The Online Safety Bill receives Royal Assent


The Online Safety Bill received Royal Assent on Thursday 26th October 2023, marking a milestone for internet safety and accountability. 

The Online Safety Act (the "Act") imposes new legal requirements on social media platforms and internet services. Said to take a 'zero-tolerance approach' to protecting people, especially children, from harm online, the Act places legal responsibility on tech companies to:

  • prevent and remove illegal content;
  • enforce age limits and use age-checking measures where there is content harmful to children; 
  • ensure more transparency about the risks and dangers posed to children on their sites; and 
  • provide parents and children with clear and accessible ways to report problems online. 

Failure to comply with the rules could see these companies receiving a hefty Ofcom fine of up to £18 million or 10% of the platform's global annual revenue, whichever is bigger. Not only could this lead to significant potential fines of billions of pounds, but, if tech companies cease to take the steps required by Ofcom to protect children, their bosses may even face prison.

Ofcom, the regulator for online safety in the UK, is rapidly moving to implement the new laws. The regulator has already published their intended regulatory approach and timelines for implementation and have set out how they will drive change in line with the Act and support services to comply with their new obligations.  

Whilst companies themselves will decide the safety measures they adopt in order to comply, Ofcom expects the Act's implementation to ensure greater online safety for people in the UK by delivering four outcomes: 

  • Stronger safety governance in online firms; 
  • Online services designed and operated with safety in mind; 
  • Choice for users so they can have meaningful control over their online experiences; and
  • Transparency regarding the safety measures services use, and the action Ofcom is taking to improve them, in order to build trust. 

The online safety regulator will also set out guidance and codes of practice on how companies can comply with their duties. These are planned to be rolled out in three phases; the first consultation for illegal harms duties (Phase One), which relate to child sexual abuse material, terrorist content and fraud, having been published on 9 November 2023. 

Child safety is clearly at the forefront of the Act, with the Secretary of State for Science, Innovation and Technology, Michelle Donelan, having previously stated that the protection of children is at "the heart of this Bill". 
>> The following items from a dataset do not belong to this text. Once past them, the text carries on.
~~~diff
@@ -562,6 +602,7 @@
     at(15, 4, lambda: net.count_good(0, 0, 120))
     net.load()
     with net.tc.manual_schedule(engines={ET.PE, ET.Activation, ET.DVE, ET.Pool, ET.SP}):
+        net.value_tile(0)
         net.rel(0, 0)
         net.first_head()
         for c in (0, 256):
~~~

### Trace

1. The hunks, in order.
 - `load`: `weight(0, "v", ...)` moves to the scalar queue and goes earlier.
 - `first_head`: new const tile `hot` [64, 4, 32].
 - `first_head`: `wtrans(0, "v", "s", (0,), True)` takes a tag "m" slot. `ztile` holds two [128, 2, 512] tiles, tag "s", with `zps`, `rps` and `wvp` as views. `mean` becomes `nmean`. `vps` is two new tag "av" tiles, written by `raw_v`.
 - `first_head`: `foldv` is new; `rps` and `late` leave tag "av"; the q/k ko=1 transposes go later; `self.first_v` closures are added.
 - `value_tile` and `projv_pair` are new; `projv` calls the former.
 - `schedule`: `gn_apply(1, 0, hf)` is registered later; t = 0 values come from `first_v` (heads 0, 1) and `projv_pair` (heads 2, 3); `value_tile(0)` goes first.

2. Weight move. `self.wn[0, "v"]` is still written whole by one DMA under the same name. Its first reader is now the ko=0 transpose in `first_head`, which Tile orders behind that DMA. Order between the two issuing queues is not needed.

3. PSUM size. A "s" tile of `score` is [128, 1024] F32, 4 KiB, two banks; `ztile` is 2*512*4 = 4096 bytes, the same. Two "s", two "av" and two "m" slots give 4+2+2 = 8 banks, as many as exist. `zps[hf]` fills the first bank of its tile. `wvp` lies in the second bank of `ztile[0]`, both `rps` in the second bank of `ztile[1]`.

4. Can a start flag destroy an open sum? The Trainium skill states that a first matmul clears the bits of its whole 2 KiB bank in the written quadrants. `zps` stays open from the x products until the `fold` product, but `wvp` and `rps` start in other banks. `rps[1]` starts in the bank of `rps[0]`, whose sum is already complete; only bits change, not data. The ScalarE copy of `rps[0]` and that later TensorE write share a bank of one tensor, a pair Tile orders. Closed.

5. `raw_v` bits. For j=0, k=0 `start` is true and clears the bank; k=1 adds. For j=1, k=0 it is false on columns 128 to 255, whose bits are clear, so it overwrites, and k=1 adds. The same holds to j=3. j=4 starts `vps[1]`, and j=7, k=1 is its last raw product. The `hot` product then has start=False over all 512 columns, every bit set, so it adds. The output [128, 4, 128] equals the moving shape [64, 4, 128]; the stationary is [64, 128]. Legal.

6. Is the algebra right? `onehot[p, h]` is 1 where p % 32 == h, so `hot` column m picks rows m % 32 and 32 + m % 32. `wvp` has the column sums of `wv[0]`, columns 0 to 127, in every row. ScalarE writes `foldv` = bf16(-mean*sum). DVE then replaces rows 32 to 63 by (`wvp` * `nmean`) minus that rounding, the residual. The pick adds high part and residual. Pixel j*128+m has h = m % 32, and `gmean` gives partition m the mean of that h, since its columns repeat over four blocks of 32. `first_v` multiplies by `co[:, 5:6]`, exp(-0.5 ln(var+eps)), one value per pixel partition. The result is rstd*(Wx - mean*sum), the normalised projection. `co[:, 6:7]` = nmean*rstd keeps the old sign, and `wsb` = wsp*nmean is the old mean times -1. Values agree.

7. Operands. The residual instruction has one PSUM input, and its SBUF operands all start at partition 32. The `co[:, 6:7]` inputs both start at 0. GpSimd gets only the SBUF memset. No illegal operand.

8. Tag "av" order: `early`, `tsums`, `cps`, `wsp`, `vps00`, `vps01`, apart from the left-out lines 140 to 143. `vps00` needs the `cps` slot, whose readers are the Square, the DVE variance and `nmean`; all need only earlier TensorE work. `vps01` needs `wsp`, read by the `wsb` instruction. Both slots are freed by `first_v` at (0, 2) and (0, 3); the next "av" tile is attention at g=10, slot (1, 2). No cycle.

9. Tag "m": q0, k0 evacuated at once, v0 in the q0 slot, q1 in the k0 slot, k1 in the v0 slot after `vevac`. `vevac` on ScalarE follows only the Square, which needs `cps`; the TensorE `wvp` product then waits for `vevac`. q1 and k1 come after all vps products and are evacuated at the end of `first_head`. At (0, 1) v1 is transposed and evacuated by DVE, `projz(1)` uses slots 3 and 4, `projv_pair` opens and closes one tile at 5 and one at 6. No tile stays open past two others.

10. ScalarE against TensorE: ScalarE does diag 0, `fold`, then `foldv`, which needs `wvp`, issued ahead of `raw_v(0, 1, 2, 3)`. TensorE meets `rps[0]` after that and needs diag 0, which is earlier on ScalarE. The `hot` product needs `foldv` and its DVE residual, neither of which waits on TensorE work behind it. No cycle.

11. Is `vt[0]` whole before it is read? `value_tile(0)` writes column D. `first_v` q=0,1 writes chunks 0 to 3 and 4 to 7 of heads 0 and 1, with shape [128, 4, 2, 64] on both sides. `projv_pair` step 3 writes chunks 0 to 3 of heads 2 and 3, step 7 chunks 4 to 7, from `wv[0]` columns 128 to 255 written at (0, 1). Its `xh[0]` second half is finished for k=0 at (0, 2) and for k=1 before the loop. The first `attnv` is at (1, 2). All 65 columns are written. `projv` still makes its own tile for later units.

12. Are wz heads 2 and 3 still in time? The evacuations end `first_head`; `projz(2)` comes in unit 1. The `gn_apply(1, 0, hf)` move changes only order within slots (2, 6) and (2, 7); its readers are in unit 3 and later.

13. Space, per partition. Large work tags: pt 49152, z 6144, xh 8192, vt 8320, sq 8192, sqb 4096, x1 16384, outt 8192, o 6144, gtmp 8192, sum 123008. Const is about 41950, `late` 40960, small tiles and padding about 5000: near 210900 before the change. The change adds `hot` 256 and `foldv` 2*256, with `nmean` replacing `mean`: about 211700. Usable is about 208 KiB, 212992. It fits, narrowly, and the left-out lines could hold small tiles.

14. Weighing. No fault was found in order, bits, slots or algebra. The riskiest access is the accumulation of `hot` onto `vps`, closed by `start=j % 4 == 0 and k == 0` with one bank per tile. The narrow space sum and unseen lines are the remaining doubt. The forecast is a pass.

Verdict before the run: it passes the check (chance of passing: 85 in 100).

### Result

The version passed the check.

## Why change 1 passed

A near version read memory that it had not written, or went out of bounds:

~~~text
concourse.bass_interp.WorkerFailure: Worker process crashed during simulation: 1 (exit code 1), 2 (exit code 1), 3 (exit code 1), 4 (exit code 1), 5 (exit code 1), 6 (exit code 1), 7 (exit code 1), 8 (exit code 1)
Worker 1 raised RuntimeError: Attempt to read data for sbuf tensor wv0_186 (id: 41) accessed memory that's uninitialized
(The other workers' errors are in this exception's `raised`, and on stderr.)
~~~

Interestingly, the Act has received Royal Assent a day after it was reported that around 3,000 AI-generated images depicting child abuse were shared on a dark web forum. The Act itself does not extend to the AI companies whose models are being used to generate this abusive imagery, however, Ofcom's Chief Executive Dame Melanie Dawes has stated that the new laws imposed by the Act "give Ofcom the power to start making a real difference in creating a safer life online for children and adults in the UK". She acknowledges that whilst online safety "cannot be achieved overnight", the online safety regulator is ready to meet the challenge.